Perhaps the core problem is that some of the same biological processes that certain pesticides are designed to target in order to kill insects/rodents/plants are processes that we humans tend to use quite a lot as well. Humans are after all, not that dissimilar in basic biology from our flatmates who we share this lovely rock with. Who knows if the tables were reversed, we would probably be extinguished by our insect masters using the same cocktail of pesticides.
Seriously though, when it comes to a possible connection between pesticides and autism, the research is equivocal, at least at the moment. There is quite a lot of opinion linking the rise in autism prevalence at least partially with things like pesticide use. There is, for example, some suggestion of susceptibility genes being geographically distributed in autism, with particular reference to the paraoxonase (PON) gene and its variants. Levels of paraoxonase (PON1), an enzyme involved in clearing certain pesticides, has for example, been examined in conjunction with certain pesticides and infant neurodevelopment. All this and data from environmental tracking programmes suggesting a possible association between autism and pesticide use makes for a feasible relationship at least in some cases.

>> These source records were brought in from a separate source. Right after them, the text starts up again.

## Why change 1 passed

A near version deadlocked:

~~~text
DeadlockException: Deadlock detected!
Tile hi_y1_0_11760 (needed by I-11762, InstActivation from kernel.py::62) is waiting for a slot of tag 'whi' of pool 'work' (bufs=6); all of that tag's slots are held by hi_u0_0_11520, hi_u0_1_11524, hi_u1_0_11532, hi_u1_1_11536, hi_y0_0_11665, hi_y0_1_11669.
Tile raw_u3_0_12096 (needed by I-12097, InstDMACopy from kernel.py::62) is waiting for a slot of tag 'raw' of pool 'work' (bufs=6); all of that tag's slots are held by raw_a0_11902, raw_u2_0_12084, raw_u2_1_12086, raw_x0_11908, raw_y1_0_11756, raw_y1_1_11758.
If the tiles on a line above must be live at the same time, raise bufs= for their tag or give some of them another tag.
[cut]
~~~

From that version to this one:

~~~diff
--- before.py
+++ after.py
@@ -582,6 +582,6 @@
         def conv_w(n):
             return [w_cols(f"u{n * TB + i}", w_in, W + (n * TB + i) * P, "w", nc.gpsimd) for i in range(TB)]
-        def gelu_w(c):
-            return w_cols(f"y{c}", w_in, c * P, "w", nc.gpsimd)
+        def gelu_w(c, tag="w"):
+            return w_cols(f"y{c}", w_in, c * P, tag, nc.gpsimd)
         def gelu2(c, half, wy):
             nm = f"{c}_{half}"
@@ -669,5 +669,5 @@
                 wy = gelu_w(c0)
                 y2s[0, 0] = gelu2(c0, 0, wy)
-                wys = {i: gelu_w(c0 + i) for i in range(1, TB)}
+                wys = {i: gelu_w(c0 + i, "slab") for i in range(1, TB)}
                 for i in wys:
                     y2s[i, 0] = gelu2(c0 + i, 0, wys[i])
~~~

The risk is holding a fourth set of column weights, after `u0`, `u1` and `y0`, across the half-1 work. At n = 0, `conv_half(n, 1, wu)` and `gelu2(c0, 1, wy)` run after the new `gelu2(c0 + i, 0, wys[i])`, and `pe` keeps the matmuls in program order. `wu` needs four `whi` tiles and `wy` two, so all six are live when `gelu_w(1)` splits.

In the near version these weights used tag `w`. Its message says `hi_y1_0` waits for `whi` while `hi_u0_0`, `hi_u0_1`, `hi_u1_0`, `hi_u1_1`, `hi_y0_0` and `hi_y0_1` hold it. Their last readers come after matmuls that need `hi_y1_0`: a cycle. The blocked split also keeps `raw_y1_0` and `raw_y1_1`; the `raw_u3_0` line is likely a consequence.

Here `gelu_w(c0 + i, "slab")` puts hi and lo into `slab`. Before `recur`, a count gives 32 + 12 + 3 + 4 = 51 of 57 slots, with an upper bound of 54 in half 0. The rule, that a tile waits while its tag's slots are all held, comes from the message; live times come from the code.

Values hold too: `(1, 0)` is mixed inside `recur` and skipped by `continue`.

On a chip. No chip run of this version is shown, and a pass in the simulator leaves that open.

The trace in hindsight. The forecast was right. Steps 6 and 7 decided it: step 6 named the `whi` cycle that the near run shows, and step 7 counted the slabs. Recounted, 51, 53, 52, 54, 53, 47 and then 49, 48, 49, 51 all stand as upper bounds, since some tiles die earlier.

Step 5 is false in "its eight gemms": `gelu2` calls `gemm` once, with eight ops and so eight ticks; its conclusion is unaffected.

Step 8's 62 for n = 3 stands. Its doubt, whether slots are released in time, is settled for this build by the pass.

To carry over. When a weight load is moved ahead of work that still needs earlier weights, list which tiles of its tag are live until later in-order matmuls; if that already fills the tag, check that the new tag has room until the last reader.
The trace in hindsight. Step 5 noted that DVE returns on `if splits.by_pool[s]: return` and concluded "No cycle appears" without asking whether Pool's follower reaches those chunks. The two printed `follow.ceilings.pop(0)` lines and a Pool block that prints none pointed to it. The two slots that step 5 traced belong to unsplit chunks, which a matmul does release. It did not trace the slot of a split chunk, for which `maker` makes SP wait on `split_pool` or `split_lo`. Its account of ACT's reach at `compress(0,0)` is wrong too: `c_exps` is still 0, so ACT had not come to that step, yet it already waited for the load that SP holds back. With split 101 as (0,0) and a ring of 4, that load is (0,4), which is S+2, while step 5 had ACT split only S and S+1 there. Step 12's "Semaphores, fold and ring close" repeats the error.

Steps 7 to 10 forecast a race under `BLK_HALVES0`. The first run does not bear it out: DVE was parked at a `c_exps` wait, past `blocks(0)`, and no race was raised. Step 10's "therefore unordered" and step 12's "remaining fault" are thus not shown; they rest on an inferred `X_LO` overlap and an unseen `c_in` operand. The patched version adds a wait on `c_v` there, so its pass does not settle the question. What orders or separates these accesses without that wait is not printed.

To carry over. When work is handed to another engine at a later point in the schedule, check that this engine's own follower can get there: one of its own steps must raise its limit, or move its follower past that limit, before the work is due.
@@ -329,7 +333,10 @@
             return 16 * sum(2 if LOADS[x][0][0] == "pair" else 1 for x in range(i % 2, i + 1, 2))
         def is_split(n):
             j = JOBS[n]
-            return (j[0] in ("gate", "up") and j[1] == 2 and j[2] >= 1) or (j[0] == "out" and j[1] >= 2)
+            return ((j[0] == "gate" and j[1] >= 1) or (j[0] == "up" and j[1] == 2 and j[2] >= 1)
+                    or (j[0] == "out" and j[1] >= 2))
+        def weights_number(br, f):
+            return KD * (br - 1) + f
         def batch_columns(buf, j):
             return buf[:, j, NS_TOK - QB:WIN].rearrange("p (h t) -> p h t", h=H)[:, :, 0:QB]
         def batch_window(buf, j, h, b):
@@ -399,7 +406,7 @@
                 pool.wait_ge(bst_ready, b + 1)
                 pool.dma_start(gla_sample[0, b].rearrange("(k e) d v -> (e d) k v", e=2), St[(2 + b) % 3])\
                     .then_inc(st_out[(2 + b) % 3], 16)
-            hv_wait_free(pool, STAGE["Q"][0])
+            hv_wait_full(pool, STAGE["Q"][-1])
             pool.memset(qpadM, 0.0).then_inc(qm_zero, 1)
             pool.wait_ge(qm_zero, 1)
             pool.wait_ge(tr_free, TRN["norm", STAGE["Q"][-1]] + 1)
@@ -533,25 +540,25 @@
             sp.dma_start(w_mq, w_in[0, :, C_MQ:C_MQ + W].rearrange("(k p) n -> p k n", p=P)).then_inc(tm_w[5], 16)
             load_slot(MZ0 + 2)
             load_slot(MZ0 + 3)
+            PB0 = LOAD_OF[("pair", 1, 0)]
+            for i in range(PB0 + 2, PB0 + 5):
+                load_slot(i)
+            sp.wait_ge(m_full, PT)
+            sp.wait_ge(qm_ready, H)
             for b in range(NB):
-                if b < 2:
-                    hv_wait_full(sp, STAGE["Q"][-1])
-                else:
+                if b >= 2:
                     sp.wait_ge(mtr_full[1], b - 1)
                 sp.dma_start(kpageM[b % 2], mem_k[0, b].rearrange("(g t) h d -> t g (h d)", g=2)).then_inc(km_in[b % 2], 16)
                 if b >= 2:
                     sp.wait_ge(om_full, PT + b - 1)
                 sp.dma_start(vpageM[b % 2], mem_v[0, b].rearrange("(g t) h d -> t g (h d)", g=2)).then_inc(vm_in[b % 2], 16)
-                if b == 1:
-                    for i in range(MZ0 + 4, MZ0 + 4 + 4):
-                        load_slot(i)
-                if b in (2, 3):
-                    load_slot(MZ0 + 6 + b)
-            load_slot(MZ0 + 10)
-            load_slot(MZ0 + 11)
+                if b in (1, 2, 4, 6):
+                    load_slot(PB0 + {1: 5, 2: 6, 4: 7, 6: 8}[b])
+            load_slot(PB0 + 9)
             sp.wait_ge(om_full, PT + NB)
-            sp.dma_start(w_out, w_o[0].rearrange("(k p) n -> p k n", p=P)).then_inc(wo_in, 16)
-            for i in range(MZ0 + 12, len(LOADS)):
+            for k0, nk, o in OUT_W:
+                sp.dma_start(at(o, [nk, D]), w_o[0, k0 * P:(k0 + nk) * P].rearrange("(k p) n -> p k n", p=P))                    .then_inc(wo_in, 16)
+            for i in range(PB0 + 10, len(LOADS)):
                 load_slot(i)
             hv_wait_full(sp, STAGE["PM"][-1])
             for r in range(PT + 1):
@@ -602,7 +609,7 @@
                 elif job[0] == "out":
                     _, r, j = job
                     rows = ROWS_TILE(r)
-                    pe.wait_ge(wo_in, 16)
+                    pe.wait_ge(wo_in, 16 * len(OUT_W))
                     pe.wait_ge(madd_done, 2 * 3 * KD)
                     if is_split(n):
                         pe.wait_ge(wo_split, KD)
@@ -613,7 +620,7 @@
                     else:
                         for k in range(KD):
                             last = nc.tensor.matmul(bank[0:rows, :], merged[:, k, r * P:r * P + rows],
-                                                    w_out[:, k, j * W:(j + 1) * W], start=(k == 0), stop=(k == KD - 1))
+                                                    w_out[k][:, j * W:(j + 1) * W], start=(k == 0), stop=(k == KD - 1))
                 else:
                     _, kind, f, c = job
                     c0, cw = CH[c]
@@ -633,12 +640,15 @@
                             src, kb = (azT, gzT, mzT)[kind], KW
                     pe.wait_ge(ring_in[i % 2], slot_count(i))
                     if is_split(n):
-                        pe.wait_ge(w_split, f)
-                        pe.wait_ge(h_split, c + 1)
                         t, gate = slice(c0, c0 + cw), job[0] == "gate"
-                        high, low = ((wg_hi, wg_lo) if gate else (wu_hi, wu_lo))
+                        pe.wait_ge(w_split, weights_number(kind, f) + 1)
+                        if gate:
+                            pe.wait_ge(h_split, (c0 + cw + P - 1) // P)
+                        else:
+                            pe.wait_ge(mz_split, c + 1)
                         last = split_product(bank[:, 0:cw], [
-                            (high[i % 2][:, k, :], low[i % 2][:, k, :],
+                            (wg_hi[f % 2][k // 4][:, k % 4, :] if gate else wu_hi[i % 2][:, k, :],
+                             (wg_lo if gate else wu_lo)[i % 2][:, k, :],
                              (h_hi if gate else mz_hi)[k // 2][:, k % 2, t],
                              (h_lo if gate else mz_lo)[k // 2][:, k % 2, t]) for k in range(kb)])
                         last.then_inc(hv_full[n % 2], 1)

The issues, however, with the research so far are these:
- Pesticides cover a range of different products - the chances are that you will have had some in your medicine cabinet at home at one point or another.
- Because of their extensive use over the years, pesticide residues are endemic to our environment (some taking years to break down) hence we are all pretty much involved in this chemical soup in our day-to-day lives.
- The fact that so many pesticides have been, and continue to be, used means that we don't have a lot of data on their potential combined, synergistic effects.
- Establishing a 'cause and effect' relationship outside of other factors potentially involved is problematic. Unless you have a direct exposure event, like during sheep dipping for example, it is easy to pose the question: what about the contribution of other (environmental) factors?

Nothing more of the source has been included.